You may see lower revenues, but how much cost is currently poured into resolving licensing / investing in DRM / etc, all for works to be pirated anyway?

3 comments

While that is not fundamentally impossible, Star Citizen is so far the only crowdfunded thing I know that managed to collect AAA-game levels of money. Pretty much everything else isn't making nearly enough to actually finance the project and requires more funding outside of the crowdfunding. Furthermore, a lot of successful crowdfunding is build up on prior copyrighted work. People spend money on Star Citizen because they liked Wing Commander and Freelancer. Without copyright, those earlier works might not have existed to begin with or never gained the popularity they got.
You can't look at current crowdfunding levels in a world where the crowdfunded product is the exclusive "IP" of those receiving the money and then assume that tells you anything about a different world where there is no copyright and pre-funding creators is the only way to get new content of a certain scale. Or in other words: you're arguing that not having copyright would not work in a world built around copyright.
There's quite a bit of crowdfunded open content. It just tends to not work as well for the most costly to produce kinds of content.
Yes, AAA games and live-action movies are so costly to make that they generally wouldn't get traction on crowdfunding platforms if they insisted on full funding. So we get this middle-of-the-road solution where crowdfunding pays for a fraction of the costs, with the rest to be recovered via post-release sales. But other kinds of content don't have that issue to anywhere near the same extent.
Many ebook vendors I use (InformIT, Packt, No Starch Press, Pragmatic Bookshelf, Manning, O'Reilly Back in the day), work at piracy-by-default mode. Only InformIT watermarks PDF copies, and there's no DRM to talk about.

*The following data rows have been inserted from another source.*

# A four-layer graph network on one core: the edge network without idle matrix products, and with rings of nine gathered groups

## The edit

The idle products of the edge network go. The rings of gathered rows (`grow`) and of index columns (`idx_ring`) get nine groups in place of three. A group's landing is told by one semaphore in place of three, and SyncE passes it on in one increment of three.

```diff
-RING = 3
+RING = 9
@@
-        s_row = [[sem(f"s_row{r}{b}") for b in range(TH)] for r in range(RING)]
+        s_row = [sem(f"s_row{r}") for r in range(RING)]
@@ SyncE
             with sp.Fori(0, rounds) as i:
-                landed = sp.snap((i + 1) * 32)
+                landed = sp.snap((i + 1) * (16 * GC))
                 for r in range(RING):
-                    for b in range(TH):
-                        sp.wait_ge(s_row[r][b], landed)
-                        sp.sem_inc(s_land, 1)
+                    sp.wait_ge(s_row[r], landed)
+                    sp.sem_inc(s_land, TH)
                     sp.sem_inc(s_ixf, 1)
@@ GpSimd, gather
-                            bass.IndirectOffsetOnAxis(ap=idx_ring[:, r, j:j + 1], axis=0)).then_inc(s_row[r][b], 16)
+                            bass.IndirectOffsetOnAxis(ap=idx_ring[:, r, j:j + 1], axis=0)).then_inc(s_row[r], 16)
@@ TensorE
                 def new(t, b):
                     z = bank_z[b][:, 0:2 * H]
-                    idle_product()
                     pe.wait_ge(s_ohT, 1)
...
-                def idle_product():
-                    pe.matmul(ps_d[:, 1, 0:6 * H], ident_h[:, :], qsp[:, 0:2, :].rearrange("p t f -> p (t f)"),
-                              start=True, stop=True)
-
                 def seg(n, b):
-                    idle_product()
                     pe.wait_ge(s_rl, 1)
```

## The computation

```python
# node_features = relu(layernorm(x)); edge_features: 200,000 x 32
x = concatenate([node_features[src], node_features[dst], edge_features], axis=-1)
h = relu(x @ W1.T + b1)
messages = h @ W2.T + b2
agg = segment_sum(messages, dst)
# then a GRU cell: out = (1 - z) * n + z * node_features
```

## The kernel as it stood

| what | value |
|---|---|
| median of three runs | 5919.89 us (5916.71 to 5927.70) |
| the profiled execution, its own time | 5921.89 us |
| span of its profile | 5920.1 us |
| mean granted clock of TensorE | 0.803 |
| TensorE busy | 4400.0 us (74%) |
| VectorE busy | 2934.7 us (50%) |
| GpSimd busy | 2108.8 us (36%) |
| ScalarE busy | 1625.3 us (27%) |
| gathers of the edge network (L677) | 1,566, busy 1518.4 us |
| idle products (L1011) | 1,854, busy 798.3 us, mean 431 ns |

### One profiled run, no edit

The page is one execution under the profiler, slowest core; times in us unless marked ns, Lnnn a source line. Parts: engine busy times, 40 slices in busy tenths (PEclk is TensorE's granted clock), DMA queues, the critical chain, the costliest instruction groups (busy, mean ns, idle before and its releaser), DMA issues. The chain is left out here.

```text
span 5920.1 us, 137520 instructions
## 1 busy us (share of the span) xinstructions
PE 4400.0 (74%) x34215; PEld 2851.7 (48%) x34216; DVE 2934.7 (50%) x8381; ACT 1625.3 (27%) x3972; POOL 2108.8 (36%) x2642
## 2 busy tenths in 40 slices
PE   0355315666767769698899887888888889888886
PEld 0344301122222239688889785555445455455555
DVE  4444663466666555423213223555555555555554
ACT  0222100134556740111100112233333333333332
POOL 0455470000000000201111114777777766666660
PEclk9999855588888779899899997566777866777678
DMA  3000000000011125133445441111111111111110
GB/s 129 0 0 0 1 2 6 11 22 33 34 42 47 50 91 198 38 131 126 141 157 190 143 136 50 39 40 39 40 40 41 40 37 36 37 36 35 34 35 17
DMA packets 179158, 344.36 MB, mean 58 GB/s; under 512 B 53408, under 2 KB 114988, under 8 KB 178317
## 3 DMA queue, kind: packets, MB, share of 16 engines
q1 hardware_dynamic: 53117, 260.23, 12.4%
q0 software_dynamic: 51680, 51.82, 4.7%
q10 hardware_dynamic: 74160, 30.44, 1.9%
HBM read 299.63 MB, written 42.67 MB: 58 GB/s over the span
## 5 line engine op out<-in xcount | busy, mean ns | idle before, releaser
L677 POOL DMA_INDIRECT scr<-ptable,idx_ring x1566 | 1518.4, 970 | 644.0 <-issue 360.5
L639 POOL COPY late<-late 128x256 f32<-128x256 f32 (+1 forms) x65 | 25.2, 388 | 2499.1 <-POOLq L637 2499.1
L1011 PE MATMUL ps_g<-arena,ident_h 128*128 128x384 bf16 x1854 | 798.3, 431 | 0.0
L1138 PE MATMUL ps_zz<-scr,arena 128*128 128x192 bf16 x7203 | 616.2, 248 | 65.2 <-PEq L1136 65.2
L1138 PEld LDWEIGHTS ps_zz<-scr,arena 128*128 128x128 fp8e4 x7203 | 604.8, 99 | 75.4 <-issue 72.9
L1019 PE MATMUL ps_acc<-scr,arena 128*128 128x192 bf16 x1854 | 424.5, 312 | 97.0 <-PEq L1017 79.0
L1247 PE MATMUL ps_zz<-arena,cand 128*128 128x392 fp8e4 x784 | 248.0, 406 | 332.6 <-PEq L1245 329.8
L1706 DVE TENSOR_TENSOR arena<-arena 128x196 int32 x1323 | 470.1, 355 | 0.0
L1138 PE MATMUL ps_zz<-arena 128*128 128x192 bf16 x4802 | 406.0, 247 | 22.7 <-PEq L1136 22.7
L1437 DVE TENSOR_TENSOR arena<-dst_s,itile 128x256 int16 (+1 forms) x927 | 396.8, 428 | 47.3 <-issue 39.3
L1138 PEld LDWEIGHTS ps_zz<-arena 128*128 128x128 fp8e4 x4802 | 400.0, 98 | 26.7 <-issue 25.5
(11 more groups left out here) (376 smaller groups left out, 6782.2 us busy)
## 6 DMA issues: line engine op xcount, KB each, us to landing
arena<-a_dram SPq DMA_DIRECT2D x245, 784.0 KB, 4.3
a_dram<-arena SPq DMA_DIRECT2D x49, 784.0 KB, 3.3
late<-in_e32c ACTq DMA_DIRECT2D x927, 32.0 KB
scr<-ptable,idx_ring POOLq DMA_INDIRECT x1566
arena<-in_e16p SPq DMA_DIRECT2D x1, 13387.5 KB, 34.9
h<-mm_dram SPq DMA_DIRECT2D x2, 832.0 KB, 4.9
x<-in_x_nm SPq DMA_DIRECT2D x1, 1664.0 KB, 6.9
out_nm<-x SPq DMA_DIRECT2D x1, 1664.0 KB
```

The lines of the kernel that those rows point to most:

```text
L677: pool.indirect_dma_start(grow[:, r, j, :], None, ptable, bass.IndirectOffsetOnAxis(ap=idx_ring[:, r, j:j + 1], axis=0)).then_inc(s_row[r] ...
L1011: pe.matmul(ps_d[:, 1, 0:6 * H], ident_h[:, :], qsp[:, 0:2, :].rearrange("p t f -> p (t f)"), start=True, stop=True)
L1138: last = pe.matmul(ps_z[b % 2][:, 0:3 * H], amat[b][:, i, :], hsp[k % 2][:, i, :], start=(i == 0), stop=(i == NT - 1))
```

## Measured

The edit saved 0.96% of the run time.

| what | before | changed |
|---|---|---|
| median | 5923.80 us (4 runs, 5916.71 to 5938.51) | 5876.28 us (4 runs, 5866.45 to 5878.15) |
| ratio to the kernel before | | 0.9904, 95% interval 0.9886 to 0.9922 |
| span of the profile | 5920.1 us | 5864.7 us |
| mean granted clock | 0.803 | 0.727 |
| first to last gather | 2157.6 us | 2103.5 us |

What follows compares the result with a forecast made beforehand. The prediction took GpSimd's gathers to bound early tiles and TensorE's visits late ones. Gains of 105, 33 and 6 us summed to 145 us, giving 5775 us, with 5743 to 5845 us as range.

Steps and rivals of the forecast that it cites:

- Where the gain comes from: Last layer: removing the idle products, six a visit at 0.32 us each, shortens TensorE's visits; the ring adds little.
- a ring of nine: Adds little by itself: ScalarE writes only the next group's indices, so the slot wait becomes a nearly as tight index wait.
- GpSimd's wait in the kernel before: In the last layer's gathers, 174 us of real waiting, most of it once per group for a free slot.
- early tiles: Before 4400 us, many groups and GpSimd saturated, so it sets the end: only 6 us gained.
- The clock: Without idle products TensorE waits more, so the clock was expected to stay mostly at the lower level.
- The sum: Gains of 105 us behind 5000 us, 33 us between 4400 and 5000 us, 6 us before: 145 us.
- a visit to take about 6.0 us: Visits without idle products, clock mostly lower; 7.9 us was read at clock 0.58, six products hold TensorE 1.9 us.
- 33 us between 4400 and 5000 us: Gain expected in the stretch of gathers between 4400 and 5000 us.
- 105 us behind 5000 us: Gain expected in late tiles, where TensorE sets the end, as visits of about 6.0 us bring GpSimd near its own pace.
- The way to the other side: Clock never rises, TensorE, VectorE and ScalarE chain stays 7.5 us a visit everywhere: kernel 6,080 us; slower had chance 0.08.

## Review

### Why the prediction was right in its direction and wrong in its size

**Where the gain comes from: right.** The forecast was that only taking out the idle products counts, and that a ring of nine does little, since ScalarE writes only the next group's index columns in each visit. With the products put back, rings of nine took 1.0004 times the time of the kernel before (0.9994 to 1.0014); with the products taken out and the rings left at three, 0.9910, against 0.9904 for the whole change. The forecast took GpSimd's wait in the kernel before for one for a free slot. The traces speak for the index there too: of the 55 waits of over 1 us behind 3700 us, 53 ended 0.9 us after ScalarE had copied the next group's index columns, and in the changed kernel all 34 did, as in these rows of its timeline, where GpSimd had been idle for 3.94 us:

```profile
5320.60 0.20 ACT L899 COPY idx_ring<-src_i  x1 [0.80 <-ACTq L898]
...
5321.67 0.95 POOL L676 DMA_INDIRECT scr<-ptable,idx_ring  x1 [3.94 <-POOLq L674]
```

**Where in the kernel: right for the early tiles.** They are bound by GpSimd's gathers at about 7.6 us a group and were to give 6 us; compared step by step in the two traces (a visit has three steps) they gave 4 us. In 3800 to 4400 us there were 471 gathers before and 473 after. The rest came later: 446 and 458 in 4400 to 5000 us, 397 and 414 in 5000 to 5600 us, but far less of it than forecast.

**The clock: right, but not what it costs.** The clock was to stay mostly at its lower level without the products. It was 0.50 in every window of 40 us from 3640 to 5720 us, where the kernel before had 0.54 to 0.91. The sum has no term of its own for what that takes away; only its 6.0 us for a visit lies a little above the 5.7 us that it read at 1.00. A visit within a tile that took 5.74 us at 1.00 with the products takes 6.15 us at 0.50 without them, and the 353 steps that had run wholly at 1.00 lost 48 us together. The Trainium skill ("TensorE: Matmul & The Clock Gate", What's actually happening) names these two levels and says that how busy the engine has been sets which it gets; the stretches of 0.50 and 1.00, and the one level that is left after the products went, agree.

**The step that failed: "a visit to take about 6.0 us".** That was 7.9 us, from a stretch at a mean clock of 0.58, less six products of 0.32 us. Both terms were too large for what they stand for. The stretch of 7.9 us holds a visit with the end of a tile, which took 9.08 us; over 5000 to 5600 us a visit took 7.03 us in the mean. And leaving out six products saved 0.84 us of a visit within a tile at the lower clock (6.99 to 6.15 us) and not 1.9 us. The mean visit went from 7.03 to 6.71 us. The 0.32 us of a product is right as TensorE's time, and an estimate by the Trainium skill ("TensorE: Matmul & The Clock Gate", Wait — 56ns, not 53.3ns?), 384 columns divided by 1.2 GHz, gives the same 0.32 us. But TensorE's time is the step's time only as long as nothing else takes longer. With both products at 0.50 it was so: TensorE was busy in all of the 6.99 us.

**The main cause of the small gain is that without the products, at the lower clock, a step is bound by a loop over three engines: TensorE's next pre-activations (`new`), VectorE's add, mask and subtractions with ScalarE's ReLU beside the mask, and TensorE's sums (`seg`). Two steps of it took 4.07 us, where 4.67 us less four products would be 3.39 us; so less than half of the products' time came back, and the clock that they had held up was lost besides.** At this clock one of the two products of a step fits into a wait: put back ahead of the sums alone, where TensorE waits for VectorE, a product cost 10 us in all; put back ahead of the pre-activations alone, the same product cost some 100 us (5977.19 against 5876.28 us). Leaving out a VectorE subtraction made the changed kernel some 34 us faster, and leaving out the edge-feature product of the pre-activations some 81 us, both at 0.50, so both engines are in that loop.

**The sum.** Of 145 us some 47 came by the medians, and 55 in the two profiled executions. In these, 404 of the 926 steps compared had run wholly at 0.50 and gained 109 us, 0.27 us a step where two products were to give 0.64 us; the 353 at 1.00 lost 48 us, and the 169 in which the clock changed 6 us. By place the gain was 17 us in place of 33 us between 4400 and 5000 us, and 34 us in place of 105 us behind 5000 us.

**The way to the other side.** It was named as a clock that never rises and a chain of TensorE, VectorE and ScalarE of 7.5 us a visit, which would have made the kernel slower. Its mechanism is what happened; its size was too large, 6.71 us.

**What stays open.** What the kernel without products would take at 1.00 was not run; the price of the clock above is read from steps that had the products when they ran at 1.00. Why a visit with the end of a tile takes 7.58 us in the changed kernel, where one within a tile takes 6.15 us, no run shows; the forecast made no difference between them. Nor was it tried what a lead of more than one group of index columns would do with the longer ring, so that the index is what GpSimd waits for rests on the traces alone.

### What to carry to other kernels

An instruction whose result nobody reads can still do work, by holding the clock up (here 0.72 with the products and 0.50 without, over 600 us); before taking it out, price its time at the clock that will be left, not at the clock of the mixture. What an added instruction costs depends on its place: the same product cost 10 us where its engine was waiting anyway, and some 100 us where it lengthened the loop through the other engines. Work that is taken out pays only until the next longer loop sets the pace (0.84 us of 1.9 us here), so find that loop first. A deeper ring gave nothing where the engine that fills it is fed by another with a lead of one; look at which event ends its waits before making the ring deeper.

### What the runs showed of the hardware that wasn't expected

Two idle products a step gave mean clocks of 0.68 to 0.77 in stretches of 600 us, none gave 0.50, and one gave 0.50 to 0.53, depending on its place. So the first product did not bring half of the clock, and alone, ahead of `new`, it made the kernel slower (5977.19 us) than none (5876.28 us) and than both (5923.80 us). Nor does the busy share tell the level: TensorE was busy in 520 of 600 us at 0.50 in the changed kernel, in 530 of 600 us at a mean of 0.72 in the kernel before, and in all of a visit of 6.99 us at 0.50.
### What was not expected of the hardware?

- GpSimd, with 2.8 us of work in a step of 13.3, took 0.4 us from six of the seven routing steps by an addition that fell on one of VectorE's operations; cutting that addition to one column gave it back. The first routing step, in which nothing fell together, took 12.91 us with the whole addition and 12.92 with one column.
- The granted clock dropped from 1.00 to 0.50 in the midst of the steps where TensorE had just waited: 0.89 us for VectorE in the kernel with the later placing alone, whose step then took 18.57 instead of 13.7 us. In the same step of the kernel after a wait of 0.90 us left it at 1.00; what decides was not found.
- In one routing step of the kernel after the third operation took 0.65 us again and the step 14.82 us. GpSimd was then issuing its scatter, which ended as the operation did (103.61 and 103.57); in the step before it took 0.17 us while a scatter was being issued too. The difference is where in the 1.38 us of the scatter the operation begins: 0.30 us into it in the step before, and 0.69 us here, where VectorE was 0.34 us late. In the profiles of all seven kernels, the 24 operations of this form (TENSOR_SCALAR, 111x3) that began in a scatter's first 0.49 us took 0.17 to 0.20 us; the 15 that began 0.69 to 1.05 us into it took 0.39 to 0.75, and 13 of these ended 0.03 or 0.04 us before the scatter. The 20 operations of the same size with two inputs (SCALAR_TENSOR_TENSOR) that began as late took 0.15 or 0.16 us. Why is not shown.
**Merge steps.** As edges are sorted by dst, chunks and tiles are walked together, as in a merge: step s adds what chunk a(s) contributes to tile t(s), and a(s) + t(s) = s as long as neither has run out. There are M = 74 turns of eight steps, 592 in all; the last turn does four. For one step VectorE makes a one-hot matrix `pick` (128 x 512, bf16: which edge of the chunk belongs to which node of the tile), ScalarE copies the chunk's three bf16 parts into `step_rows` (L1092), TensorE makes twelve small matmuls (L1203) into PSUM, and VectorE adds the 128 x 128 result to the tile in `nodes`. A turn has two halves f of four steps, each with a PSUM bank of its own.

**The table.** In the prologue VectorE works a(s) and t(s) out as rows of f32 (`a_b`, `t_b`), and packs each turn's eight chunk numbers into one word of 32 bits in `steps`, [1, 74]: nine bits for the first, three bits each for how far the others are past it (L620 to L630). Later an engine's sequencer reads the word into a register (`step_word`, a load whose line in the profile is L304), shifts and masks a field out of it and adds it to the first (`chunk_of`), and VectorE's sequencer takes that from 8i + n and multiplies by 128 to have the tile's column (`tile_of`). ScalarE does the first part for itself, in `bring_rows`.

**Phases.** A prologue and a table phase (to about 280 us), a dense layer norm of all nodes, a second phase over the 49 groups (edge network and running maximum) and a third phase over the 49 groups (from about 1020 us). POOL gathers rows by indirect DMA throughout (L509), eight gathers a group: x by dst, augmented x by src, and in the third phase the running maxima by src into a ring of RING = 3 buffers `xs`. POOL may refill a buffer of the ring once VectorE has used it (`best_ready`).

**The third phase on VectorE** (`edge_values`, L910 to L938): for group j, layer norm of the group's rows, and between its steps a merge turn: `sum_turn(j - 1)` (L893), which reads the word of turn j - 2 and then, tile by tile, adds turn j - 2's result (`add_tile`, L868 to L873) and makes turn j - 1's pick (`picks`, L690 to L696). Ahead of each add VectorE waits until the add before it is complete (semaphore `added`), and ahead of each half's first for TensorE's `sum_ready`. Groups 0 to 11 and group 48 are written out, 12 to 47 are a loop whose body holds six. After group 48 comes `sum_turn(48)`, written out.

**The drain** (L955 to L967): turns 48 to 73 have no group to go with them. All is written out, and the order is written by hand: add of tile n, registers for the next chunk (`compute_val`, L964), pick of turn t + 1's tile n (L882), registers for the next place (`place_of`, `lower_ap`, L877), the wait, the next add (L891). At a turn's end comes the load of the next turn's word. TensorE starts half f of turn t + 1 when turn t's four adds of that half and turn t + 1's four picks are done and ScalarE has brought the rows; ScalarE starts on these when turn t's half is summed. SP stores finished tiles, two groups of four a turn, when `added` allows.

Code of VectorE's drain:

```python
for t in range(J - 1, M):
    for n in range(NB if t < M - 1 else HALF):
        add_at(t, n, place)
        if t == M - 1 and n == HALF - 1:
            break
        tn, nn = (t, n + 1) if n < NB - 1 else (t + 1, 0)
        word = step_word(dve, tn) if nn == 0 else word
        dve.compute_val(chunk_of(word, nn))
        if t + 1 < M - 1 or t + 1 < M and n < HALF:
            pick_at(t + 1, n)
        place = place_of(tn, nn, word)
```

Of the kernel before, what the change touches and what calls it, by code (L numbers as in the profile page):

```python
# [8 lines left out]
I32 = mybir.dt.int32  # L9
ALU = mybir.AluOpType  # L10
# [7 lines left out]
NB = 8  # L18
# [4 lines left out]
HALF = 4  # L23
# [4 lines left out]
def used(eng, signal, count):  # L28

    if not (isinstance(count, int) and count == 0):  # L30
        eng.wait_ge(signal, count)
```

So, when you have good content with reasonable prices, people also come and buy.

Also, there are some eBooks in Kobo store devoid of any DRM. So, publishers are not forced to use DRM on Kobo, as well.

Another idea is serialization. You release your work little chunks at a time, and if it's not sufficiently supported financially, you stop. A lot of Patreon is effectively funded like this. Obviously the medium has to be amenable to this (e.g. novels, graphic novels, visual novels, some video games).